It should be noted that whenever using products such as glues and paints that proper ventilation is required. Certain products listed are solvent-based and can eat through materials that they’re not supposed to be used on. So like the saying “measure twice, cut once” when cutting wood, make sure you know what materials are safe for your various model railroading adhesives and glues. Follow all product instructions and safety guidelines when using them.

White glue

A bottle of Elmer’s white glue
White glue like Elmer’s Glue-All is useful for bonding porous materials like wood and paper. It also works well to glue scenery materials to layouts. Bryson Sleppy photo

White glue is a synthetic polyvinyl acetate emulsion adhesive that dries clear. At full strength, it’s useful for bonding wood and similarly porous materials. It’s commonly thinned with water to apply scenery texturing materials. White glue is useful for applying scenery materials such as ground foam and trees to model railroad layouts.

Wood glue

Three bottles of glue on a workbench
Not all wood glues are created equal. Choosing the correct glue will ensure your structure will stay together for years to come. Titebond original (right) is an interior formula, making it a poor choice for an outdoor project. Steve Sweeney photo

These glues are part of a family of aliphatic resins with different setting and bonding characteristics useful for models made of wood, paper, and other porous materials. Carpenter’s glue will clean up with water but doesn’t soften with water once it cures.

Scenic cement

A bottle of Woodland Scenics Scenic Cement
Scenic cement can be bought pre-mixed from manufacturers like Woodland Scenics. This works great for applying fine scenery materials. Bryson Sleppy photo

Scenic cement is similar to a dilution of white glue with tap water. Dilute white glue for scenery by mixing one part glue to three parts tap water (1:3 ratio). Alternately, matte medium like Mod Podge can be diluted by the same ratio to make scenery cement. If you prefer to not mix your own, companies like Woodland Scenics offer pre-mixed bottles of scenery cement. This is useful for applying fine scenery materials and ballast.

Hot glue producer uses hot glue gun to fasten together cardboard strips on a workbench
Hot glue is a fast way to stick together cardboard strips.
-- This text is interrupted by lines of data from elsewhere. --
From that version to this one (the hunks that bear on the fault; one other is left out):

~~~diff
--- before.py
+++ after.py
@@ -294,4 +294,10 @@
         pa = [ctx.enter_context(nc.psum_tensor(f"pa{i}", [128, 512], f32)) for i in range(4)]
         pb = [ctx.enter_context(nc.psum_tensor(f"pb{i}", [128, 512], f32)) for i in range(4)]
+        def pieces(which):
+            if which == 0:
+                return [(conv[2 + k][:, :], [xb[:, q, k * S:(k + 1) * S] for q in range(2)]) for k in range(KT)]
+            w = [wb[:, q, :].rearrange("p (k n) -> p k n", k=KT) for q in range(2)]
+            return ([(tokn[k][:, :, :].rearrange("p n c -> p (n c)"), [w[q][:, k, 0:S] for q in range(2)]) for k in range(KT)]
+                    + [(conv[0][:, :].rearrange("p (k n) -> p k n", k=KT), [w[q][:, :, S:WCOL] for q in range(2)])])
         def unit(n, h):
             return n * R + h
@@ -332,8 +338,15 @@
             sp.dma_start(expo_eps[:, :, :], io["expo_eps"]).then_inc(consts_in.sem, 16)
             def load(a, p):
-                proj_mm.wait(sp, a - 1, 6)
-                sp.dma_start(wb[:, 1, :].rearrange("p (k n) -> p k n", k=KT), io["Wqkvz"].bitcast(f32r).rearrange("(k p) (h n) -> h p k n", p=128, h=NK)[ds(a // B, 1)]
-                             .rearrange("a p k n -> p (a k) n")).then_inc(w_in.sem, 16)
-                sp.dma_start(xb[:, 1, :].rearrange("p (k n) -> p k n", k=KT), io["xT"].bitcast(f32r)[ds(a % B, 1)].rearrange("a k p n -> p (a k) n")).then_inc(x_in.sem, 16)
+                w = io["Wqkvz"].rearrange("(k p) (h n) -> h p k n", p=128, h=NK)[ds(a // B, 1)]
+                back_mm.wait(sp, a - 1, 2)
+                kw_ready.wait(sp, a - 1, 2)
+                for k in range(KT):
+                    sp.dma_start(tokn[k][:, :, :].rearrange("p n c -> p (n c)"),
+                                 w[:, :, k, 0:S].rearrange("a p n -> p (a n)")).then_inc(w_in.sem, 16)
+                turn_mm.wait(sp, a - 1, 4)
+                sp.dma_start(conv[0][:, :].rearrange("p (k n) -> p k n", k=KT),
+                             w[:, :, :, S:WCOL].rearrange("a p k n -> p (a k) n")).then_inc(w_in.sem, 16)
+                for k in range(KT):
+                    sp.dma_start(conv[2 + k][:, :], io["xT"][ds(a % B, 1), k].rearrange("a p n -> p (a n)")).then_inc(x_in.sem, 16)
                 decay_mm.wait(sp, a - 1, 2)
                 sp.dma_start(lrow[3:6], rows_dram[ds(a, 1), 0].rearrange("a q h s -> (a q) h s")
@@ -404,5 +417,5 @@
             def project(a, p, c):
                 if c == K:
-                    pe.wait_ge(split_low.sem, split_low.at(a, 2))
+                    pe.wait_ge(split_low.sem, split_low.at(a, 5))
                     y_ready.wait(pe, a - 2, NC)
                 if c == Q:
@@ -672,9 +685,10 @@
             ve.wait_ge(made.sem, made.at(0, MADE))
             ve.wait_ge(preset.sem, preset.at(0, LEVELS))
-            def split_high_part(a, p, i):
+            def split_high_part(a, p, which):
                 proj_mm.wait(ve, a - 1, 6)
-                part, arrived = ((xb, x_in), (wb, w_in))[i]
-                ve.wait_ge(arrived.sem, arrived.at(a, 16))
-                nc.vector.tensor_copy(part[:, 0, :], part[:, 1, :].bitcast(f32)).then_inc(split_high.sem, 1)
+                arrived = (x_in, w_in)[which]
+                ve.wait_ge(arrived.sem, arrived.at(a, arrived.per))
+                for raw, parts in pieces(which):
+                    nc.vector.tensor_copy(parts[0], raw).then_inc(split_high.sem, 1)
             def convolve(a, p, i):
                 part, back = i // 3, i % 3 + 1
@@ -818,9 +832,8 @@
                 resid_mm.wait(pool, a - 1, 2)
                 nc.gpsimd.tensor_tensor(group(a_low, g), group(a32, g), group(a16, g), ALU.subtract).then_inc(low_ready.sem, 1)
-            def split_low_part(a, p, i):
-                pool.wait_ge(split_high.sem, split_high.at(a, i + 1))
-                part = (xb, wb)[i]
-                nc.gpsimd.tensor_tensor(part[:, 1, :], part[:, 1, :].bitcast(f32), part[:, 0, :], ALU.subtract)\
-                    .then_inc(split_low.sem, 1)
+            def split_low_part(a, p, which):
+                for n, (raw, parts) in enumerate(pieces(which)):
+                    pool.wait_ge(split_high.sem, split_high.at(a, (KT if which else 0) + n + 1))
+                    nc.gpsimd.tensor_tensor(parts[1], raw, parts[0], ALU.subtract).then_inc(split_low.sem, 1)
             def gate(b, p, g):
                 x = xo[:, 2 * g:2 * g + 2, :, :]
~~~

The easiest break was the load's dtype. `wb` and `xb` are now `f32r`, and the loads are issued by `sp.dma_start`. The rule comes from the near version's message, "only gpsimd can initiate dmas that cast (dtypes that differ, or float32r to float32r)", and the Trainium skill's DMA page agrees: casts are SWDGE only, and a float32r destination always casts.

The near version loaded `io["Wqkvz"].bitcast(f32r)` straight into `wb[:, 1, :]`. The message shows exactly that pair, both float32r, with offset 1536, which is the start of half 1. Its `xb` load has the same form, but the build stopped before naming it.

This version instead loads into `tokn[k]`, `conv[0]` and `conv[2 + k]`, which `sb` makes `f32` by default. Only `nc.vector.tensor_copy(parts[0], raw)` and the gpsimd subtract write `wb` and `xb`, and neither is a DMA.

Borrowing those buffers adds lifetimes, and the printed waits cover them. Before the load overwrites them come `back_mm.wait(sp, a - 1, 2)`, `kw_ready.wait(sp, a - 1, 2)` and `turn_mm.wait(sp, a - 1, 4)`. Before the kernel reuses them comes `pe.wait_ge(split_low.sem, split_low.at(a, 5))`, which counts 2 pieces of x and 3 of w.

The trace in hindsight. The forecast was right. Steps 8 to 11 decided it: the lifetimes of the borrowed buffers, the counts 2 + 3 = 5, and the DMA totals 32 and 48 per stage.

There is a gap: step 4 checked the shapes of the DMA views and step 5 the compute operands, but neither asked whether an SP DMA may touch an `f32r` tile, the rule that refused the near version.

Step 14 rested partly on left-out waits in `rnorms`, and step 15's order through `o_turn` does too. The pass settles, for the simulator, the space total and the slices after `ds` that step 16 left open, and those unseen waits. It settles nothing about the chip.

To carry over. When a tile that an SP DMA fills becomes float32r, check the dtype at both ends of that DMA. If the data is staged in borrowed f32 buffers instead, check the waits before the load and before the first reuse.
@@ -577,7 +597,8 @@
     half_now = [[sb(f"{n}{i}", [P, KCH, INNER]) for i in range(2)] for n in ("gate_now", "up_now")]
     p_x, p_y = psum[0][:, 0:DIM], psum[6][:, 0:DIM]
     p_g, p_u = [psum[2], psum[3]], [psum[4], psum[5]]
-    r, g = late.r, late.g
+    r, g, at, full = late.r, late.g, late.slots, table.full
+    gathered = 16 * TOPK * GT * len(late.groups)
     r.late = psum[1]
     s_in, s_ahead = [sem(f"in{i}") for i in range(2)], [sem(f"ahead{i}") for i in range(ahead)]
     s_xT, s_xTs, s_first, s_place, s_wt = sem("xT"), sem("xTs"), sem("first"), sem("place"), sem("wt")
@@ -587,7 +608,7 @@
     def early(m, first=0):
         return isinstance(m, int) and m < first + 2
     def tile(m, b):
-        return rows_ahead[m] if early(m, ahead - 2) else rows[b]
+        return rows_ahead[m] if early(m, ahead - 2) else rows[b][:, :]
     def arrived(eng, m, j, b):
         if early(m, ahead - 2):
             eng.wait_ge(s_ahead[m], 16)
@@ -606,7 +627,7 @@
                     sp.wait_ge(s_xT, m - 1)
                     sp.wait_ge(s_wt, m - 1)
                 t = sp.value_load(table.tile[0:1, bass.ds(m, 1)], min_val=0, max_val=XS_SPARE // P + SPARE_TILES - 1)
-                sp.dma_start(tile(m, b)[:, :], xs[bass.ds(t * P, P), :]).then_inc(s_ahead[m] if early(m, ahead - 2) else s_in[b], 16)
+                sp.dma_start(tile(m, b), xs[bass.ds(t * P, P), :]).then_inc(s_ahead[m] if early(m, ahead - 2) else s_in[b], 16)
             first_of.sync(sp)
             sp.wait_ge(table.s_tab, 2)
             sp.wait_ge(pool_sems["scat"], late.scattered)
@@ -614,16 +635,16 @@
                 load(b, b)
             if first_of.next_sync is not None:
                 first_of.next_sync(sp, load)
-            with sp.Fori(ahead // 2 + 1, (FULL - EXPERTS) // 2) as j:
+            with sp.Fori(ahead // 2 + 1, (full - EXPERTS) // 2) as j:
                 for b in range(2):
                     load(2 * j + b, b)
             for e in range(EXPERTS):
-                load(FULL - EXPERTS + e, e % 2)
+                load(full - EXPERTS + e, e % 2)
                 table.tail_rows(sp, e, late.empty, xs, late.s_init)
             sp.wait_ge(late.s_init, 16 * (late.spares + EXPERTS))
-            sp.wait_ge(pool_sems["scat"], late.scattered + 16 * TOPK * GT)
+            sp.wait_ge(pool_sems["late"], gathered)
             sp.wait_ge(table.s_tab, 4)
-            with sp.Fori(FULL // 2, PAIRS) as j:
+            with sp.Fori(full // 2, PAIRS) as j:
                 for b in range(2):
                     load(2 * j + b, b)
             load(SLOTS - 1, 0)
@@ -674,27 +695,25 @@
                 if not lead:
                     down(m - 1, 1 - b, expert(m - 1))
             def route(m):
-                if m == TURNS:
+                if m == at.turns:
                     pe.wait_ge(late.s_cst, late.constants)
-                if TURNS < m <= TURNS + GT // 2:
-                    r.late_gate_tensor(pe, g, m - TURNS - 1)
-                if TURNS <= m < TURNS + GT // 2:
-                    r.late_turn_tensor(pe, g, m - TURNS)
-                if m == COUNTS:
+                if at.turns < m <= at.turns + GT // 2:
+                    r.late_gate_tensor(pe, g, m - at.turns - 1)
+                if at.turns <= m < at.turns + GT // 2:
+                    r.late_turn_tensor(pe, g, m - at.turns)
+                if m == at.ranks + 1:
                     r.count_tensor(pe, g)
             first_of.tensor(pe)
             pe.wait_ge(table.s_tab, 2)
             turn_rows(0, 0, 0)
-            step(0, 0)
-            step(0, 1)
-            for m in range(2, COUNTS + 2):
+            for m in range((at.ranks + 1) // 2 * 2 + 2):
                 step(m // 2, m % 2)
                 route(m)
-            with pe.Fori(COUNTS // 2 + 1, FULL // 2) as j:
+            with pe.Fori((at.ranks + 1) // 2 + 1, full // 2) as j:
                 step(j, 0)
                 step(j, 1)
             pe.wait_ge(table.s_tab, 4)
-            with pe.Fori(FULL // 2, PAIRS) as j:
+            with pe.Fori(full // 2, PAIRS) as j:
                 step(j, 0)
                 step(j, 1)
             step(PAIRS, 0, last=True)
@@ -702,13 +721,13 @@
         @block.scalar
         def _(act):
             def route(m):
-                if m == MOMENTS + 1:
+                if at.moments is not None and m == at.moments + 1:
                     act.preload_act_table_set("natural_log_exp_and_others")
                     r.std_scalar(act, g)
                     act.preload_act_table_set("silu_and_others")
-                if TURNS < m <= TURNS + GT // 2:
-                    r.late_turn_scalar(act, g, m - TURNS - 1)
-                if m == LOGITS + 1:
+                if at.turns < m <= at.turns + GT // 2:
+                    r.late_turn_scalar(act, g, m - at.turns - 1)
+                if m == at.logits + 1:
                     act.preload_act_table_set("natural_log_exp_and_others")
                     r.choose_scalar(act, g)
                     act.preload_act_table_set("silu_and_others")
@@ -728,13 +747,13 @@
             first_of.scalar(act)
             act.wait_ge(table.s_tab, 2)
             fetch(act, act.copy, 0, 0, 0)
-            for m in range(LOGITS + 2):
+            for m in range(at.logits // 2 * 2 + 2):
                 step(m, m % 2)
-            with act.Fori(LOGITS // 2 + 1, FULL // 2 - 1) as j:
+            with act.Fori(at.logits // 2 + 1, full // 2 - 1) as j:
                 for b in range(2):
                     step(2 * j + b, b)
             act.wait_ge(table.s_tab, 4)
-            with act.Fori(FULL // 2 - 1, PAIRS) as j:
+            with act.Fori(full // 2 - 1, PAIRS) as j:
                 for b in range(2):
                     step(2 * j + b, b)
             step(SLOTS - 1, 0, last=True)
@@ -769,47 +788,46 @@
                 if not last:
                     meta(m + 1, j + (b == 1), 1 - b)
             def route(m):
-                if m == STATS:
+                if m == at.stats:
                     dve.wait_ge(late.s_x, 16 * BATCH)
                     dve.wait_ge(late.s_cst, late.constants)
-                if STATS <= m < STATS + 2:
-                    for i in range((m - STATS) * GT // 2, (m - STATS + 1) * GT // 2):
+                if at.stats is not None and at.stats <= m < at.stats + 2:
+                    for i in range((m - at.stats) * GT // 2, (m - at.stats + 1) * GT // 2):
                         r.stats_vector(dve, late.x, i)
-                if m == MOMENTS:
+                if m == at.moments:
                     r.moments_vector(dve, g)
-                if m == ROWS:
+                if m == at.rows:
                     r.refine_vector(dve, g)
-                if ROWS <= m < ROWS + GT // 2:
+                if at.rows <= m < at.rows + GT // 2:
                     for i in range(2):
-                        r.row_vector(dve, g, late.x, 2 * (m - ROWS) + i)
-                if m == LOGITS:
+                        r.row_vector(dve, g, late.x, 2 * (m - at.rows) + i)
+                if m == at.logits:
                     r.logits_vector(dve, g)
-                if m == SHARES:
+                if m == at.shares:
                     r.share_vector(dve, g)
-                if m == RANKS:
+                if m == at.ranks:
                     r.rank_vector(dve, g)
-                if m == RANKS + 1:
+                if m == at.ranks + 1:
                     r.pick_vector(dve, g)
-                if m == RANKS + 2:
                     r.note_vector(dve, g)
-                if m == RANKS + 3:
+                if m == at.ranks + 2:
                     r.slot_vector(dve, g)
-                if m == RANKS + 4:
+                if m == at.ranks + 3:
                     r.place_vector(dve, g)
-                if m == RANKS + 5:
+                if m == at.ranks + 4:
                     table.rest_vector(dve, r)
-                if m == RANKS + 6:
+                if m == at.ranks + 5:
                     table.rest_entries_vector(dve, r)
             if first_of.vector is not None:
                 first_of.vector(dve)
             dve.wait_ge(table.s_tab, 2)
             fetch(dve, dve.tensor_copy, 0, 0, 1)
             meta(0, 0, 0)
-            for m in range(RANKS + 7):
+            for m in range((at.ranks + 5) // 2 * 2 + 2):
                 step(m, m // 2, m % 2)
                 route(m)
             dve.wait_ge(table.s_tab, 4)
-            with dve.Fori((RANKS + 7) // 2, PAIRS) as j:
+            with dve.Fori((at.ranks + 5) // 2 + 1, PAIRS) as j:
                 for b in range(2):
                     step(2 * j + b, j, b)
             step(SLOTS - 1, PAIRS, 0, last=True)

Hot glue is an adhesive that starts as a solid stick, but when heated, melts to become tacky — ideal for bonding cardboard strips, tempered hardboard, and cork roadbed to each other or to wood. Although the glue and the tip of the glue gun can be hot enough to burn skin, the glue cools in minutes.

Construction adhesive

Producer's hands holding a tube of construction adhesive, face not visible
Construction adhesives and caulk often come in large tubes to be applied with a spring-powered applicator.

Construction adhesive doesn’t attack extruded foam insulation board, produces a strong bond overnight, and cleans up with water before the bond cures. The toughest construction adhesives can often be more than is needed by model railroad projects, but acrylic-latex caulks work fine on roadbed and larger scenery pieces. These caulks are flexible and easily applied, plus have a longer working time than other glues. It’s important to clamp your work in place while the caulk cures to ensure a good grip. A thin layer of adhesive caulk is useful for securing roadbed and flextrack during layout construction.

Contact cement

Rubber-gloved hands apply contact cement with a brush to dissimilar materials on a workbench surface
Contact cement, unlike rubber cement, forms a solid, permanent bond between two materials.

Contact cements are rubbery plastic adhesives that grab on contact to bond dissimilar materials. Once bonded, they resist shock. Most contact cements contain solvents that may attack some plastic materials or foam board.

Some contact cements come as liquid adhesives made for brush application or in spray cans. These adhesives are most commonly used to fasten sheets of printed texturing material on walls or to fasten detail elements to a backdrop. The adhesive is applied in a thin layer to both surfaces and then allowed to dry. Once the cement dries, the two surfaces must be carefully aligned before the parts are pressed together, because once contact is made, the bond is instantaneous and permanent.

Solvent cement

A bottle of Bondene solvent cement
Solvent cements like Bondene from Plastruct work well for assembling kits constructed with styrene or ABS plastic. Bryson Sleppy photo

Often referred to as plastic cement, these are clear, watery liquid chemicals that are used to assemble plastic kits of all types. When using solvent cement, you’ll want to dry-fit the parts first. As you apply the liquid cement with a brush, the plastic parts soften and become “welded” together. There isn’t any bulky residue after the cement evaporates, but avoid getting it on visible surfaces, as the cement will etch and damage the surface. Some cements work better on specific kinds of plastic, so be sure to use the right solvent cement to obtain good bonds.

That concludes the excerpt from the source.